Takdir telah mengikatmu.
Pusaran waktu terus menelan masa mu.
Hanya tinggal kenangan yang begitu pilu.
Menggoreskan tinta kepahitan didalam kalbu





***




Hari membahagiakan tiba. Hari dimana Alvin akan melakukan operasi cangkok mata. Ada pendonor yang berbaik hati yang ingin mendonorkan separuh dari dirinya untuk Alvin. Bunda, Shilla dan Sivia harap-harap cemas didepan ruang Alvin dioperasi. Bunda meracau tak jelas, dan menyebut-nyebut namaku. Sepertinya ia sangat ingin memarahiku.
Operasi berjalan dengan lancer, tanpa ada hambatan sedikitpun. Alvin bisa melihat lagi. Rio berjalan menghampiri keluargaku. Dia memeluk adikku Sivia dan Shilla.


“kak…kak Ify mana?” Tanya Via. Rio menunduk, tak ingin menampakkan kesedihannya terlalu mendalam. Lantas ia mengambil handphone dari saku celananya, dan memperlihatkan sebuah foto yang bergambar senyum terakhirku saat sebelum melakukan operasi.

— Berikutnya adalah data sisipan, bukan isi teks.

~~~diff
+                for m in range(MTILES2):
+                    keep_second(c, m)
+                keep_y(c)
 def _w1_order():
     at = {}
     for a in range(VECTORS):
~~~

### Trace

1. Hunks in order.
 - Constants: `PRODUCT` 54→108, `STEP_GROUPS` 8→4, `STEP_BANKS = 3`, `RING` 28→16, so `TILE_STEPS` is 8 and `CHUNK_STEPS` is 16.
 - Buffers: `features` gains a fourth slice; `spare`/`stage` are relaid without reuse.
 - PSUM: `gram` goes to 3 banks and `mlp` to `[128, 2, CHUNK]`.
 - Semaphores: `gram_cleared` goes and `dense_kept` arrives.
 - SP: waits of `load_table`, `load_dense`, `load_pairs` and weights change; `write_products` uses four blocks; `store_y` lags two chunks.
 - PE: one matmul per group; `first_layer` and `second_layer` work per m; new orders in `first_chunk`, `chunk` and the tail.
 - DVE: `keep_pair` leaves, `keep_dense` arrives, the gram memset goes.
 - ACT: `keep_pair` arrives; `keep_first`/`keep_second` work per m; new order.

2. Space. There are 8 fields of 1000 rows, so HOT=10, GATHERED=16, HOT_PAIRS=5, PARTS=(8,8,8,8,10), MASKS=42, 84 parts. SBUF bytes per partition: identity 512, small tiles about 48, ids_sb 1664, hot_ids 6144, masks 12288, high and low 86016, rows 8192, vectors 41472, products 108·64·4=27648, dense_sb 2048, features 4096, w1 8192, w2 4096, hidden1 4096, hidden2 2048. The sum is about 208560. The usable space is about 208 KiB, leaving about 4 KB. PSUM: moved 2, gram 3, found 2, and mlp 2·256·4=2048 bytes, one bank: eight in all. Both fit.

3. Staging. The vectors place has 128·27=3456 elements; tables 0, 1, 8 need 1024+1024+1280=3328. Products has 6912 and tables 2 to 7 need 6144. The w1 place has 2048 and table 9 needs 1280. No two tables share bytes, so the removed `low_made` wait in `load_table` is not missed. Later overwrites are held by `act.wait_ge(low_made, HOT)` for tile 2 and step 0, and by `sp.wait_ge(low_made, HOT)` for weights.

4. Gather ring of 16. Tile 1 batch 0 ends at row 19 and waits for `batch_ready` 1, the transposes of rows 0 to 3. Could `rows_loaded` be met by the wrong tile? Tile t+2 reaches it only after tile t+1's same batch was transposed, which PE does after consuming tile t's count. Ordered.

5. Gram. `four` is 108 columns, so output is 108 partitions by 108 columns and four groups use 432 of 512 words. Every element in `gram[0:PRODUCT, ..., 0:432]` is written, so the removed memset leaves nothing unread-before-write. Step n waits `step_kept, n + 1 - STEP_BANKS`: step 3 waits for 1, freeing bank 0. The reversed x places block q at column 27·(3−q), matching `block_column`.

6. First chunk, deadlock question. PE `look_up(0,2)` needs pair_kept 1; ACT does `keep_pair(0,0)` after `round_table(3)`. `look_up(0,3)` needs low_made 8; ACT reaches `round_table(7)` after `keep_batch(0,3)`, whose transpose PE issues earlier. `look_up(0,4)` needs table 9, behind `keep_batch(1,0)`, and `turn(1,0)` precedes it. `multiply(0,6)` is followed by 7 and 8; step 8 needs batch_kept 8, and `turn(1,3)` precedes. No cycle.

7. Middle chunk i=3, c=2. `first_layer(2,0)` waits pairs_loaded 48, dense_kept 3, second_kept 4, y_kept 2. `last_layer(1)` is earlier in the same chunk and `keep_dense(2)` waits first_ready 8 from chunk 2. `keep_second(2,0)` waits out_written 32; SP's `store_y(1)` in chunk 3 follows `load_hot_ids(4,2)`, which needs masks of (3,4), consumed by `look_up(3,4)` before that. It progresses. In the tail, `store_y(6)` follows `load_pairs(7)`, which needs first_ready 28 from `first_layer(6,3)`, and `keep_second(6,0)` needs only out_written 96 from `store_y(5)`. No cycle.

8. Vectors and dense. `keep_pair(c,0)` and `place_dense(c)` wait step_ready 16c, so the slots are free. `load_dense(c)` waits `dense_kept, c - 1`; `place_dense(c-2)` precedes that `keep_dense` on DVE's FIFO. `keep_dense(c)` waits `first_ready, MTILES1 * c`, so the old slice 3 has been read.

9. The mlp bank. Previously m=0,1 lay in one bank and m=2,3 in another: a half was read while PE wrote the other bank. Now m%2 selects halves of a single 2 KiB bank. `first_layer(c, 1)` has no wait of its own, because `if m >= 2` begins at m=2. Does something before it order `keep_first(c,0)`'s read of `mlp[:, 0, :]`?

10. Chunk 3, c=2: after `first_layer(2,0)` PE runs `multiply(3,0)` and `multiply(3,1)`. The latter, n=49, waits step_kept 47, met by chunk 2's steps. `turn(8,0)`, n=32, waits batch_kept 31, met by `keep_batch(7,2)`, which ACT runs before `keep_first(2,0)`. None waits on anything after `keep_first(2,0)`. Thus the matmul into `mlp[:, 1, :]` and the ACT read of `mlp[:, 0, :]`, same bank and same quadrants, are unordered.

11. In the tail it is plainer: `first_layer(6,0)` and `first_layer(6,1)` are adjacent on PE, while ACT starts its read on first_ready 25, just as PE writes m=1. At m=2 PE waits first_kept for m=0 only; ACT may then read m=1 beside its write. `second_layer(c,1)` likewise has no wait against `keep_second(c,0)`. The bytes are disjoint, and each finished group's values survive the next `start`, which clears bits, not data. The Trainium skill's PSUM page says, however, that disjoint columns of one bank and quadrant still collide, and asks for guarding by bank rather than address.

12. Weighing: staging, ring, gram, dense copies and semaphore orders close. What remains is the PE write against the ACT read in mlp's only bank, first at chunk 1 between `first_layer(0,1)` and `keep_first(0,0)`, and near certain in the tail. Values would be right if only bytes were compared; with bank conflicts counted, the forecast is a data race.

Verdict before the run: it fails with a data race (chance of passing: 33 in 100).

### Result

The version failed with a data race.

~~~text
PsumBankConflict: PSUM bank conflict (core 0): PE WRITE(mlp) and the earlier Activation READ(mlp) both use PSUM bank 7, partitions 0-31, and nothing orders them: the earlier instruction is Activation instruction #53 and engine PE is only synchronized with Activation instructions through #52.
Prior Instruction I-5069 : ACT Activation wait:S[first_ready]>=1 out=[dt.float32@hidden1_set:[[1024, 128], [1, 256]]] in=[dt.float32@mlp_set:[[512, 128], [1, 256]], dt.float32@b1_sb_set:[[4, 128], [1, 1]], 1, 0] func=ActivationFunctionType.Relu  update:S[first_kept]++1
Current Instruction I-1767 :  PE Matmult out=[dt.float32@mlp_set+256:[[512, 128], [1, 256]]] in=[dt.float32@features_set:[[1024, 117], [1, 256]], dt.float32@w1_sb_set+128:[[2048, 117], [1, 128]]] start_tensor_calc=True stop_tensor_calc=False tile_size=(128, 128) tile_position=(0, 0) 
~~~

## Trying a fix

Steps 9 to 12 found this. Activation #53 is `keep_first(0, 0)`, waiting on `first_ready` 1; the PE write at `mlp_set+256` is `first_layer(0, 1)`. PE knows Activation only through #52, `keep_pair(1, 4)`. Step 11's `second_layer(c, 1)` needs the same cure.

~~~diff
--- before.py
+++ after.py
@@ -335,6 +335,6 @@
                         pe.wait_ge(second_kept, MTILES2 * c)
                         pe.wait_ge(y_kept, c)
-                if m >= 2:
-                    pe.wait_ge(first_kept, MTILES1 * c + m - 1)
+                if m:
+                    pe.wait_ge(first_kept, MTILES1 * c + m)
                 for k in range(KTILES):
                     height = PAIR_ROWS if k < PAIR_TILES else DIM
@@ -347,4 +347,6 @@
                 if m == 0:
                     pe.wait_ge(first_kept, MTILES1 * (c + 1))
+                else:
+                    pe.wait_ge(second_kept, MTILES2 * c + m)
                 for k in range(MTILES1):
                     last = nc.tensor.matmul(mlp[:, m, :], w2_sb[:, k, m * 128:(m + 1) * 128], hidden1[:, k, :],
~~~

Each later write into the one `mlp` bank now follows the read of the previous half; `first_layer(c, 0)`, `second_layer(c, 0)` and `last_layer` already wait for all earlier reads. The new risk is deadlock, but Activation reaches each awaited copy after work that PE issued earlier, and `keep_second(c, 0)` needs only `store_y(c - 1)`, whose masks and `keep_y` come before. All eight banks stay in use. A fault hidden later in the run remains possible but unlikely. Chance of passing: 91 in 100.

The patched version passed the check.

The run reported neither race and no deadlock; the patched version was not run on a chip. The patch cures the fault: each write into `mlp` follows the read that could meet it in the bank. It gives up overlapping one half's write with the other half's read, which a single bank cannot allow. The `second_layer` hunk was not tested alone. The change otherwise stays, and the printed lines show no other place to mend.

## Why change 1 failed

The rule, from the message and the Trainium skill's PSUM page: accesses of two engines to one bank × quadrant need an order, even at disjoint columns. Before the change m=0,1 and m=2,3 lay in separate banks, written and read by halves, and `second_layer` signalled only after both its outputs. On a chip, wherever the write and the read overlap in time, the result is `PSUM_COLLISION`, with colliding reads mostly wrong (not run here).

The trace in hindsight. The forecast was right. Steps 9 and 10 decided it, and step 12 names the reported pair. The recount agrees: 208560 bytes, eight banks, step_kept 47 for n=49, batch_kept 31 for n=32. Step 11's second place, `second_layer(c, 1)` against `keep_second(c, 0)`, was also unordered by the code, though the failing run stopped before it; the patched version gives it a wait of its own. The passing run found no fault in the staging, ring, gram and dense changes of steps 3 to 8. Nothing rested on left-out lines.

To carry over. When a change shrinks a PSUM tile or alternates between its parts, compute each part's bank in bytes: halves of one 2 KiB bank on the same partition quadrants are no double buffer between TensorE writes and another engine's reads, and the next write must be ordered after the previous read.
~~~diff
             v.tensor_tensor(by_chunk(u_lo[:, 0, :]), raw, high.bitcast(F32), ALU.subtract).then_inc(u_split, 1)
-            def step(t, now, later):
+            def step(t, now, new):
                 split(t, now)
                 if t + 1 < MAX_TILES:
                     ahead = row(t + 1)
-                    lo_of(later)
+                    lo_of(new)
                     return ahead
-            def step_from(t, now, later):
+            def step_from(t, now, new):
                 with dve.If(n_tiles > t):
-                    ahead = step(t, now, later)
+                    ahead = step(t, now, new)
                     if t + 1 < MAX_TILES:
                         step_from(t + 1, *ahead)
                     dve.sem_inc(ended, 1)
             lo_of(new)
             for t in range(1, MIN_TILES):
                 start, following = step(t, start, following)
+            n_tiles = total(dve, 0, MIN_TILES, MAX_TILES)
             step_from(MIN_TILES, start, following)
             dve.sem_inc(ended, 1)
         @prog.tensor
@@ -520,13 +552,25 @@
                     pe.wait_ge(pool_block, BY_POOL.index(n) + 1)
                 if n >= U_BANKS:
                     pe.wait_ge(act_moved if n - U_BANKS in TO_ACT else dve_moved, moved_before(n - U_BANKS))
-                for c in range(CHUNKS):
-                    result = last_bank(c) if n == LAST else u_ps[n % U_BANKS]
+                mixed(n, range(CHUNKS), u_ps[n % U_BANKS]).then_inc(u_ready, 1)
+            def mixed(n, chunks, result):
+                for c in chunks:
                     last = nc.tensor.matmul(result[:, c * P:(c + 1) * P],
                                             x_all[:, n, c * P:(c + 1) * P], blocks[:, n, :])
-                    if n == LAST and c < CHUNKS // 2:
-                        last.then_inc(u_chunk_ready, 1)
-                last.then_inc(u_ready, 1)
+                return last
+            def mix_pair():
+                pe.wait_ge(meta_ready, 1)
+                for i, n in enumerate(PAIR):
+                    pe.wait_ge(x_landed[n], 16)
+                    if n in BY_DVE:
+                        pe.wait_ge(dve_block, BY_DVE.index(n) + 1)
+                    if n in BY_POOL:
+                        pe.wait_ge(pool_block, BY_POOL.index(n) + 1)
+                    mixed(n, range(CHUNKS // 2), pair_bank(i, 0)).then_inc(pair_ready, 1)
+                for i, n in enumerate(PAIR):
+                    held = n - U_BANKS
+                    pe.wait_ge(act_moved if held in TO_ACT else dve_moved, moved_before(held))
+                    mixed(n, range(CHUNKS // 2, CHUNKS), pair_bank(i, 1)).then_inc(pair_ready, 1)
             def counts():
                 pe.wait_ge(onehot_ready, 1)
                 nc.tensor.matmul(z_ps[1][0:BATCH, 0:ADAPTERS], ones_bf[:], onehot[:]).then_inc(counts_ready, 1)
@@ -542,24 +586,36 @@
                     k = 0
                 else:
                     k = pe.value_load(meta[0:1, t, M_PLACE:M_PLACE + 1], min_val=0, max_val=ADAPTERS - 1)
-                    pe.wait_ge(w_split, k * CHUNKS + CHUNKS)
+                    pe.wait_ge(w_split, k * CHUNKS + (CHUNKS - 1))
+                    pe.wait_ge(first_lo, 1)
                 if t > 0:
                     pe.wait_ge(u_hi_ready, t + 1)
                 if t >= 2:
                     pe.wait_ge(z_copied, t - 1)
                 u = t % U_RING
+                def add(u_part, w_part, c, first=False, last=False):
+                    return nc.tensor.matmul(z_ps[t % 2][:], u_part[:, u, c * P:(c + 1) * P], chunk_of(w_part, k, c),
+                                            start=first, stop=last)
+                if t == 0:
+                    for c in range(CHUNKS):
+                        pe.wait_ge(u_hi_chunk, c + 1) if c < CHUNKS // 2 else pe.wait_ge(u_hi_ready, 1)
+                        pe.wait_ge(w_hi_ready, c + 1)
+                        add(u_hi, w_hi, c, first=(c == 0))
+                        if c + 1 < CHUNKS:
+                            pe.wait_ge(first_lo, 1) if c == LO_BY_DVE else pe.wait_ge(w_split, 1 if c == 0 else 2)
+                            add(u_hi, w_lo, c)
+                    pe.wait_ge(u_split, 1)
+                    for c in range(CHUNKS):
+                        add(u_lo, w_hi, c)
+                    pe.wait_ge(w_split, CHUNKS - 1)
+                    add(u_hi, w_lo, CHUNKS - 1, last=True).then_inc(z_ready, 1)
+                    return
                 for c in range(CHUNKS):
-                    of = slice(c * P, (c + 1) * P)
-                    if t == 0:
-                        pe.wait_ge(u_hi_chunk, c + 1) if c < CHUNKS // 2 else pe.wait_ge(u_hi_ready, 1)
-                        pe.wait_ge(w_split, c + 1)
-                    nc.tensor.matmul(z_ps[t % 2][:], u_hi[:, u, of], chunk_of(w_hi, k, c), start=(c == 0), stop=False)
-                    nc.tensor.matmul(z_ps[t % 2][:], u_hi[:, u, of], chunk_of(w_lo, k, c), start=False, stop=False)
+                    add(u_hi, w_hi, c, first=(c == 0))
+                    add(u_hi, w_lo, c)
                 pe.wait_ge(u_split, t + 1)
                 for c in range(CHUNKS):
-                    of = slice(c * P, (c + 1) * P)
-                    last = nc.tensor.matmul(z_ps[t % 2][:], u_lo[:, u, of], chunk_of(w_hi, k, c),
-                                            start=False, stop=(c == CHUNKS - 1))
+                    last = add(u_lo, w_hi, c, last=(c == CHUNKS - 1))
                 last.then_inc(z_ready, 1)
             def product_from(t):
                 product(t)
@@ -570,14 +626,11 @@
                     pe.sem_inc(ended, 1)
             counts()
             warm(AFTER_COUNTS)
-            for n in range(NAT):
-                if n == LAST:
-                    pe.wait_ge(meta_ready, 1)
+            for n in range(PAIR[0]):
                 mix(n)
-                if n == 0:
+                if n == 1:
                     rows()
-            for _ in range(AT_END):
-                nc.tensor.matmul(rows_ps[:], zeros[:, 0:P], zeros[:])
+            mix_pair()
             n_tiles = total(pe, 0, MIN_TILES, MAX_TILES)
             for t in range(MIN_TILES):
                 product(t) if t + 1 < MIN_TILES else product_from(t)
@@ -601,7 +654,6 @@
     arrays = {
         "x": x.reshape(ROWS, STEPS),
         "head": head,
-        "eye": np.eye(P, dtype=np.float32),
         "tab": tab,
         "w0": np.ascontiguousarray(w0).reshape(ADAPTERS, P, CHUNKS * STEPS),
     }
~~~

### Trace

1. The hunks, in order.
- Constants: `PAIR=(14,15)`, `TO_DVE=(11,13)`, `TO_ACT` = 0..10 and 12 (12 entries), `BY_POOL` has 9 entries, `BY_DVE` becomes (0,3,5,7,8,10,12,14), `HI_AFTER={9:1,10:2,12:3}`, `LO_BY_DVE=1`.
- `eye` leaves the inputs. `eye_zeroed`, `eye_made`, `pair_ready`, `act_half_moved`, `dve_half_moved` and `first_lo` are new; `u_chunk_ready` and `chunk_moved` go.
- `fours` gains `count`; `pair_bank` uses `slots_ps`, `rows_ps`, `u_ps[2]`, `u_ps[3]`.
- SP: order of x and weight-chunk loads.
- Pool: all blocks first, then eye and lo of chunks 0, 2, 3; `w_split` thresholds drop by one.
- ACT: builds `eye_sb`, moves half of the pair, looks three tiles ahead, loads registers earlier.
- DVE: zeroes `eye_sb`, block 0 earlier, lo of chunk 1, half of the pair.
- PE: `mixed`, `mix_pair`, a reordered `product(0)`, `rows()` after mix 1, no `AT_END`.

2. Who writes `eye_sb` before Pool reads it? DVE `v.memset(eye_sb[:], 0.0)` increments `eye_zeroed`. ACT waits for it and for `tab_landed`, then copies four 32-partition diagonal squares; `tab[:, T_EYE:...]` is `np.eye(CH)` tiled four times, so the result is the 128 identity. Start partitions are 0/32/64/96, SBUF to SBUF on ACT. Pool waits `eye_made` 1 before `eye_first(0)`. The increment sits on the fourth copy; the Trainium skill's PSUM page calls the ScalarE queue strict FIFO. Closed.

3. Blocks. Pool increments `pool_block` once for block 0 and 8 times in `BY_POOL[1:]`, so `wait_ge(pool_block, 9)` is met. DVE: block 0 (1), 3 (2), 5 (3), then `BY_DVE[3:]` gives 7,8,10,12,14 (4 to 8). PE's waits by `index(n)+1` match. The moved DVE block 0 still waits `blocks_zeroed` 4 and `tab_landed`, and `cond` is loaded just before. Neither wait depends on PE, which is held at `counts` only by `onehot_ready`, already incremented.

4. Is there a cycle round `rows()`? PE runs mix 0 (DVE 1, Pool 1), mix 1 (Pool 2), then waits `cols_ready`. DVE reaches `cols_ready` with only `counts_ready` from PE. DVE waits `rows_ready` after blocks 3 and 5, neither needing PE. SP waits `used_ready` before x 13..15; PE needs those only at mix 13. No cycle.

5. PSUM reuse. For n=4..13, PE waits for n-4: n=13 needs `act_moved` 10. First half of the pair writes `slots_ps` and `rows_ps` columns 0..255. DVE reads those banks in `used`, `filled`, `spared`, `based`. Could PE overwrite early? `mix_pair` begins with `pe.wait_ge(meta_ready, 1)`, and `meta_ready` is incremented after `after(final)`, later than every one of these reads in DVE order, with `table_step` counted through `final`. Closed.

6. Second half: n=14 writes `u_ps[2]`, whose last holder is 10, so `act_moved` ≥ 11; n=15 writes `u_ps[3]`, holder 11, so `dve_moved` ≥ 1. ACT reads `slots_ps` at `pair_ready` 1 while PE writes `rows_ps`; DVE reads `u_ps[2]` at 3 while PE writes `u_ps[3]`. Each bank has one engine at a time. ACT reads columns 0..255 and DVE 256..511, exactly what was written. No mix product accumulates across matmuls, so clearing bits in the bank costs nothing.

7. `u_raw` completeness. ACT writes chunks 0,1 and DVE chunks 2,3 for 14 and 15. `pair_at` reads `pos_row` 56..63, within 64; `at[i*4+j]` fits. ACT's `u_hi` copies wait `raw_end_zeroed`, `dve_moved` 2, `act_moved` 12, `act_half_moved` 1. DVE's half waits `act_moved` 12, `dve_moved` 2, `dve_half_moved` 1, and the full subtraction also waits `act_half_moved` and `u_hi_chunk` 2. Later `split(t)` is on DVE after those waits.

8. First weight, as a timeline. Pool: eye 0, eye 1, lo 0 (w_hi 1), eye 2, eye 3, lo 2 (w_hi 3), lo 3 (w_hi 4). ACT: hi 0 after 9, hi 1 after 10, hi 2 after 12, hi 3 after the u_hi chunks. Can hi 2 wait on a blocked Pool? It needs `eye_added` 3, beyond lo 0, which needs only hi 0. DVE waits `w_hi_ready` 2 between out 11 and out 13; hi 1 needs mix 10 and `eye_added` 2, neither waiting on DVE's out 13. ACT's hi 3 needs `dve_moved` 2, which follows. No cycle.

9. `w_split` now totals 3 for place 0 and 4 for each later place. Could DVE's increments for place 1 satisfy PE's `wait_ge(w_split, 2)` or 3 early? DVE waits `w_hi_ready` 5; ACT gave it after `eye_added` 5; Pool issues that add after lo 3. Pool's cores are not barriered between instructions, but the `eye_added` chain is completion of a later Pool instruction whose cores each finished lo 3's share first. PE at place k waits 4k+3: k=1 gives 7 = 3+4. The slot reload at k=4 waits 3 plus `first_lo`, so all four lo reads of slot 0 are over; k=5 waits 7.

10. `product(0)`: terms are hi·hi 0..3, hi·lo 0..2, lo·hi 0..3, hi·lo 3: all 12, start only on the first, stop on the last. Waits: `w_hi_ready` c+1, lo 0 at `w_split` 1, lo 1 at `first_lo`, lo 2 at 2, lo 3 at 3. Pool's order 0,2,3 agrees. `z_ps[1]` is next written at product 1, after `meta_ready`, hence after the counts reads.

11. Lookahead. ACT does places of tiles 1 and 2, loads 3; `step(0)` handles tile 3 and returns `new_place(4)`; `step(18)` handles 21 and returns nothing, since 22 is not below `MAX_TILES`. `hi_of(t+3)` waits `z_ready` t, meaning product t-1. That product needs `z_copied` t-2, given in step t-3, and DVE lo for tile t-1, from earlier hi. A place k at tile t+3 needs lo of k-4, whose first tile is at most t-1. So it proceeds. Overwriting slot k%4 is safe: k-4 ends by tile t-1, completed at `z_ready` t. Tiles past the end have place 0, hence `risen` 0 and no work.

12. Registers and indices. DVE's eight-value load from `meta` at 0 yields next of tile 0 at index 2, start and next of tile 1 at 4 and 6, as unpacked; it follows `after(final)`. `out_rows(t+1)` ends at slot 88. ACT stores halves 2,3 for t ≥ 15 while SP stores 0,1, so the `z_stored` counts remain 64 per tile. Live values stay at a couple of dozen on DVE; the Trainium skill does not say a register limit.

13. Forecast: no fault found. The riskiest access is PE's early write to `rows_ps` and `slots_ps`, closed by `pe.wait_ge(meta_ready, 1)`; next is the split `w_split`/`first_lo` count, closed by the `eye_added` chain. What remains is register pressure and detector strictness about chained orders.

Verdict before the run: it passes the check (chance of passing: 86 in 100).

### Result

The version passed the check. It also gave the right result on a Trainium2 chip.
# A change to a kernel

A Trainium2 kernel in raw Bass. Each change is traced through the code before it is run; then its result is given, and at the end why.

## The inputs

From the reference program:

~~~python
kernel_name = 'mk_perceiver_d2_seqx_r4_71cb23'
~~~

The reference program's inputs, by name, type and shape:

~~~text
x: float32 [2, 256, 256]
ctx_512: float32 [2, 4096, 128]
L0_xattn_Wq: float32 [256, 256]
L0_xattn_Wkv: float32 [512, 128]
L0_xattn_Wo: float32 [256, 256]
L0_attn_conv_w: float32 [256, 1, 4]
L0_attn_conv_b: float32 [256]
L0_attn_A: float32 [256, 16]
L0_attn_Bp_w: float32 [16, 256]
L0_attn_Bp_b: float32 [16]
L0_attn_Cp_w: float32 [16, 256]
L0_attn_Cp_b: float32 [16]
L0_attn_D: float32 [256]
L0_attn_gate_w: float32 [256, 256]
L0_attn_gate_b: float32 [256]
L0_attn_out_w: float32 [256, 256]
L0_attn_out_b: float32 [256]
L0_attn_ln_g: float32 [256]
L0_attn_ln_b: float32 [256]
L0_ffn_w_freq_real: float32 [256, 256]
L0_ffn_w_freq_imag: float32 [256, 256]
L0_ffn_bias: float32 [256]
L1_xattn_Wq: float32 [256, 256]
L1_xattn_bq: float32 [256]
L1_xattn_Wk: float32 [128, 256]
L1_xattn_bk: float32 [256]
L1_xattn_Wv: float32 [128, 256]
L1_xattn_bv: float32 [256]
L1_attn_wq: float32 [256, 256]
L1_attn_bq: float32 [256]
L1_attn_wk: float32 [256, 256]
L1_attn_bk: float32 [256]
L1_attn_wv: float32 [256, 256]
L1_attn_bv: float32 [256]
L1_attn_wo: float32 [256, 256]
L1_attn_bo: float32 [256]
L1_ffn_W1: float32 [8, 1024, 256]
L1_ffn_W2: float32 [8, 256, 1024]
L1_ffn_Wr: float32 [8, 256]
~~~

“Ify yang mendonorkan matanya untuk Alvin.” Semua menoleh kearah Rio, alvinpun demikian, ia sudah siuman.


“bohong! Kak Ify masih adakan?” Tanya Alvin lemah. Ia menitikkan air mata.


“aku tidak pernah berbohong. Kalau kalian tidak percaya, aku antarkan menuju tempat peristirahatan terakhirnya.”
Semua percaya, tentu saja. Mana mungkin seorang Mario berbohong. Bunda terlihat sangat terpukul, tangisnya pecah. Ia menyerukan namaku, tetapi bukan untuk dimarahinya. Alvin, yang tadinya begitu angkuh kini menangis tersedu. Rio masih terus menenangkan kedua adik perempuanku, dan menyatakan rasa suka pada Shilla, walaupun terlihat sangat tidak tulus dari kata-katanya.




***




Tuhan memang selalu adil atas semua takdirnya,

Ia tak pernah membandingkan yang cacat dengan yang sempurna.

Tuhan sangat menyayangiku.

Lihat saja takdirnya begitu indah terlukis untukku.


Pengorbanan.

Satu sisi malaikat yang tertanam dihati manusia.

Pernahkah kau berkorban untuk orang disekelilingmu?

Pernah?

Ku berikan aplouse besar-besaran untukmu.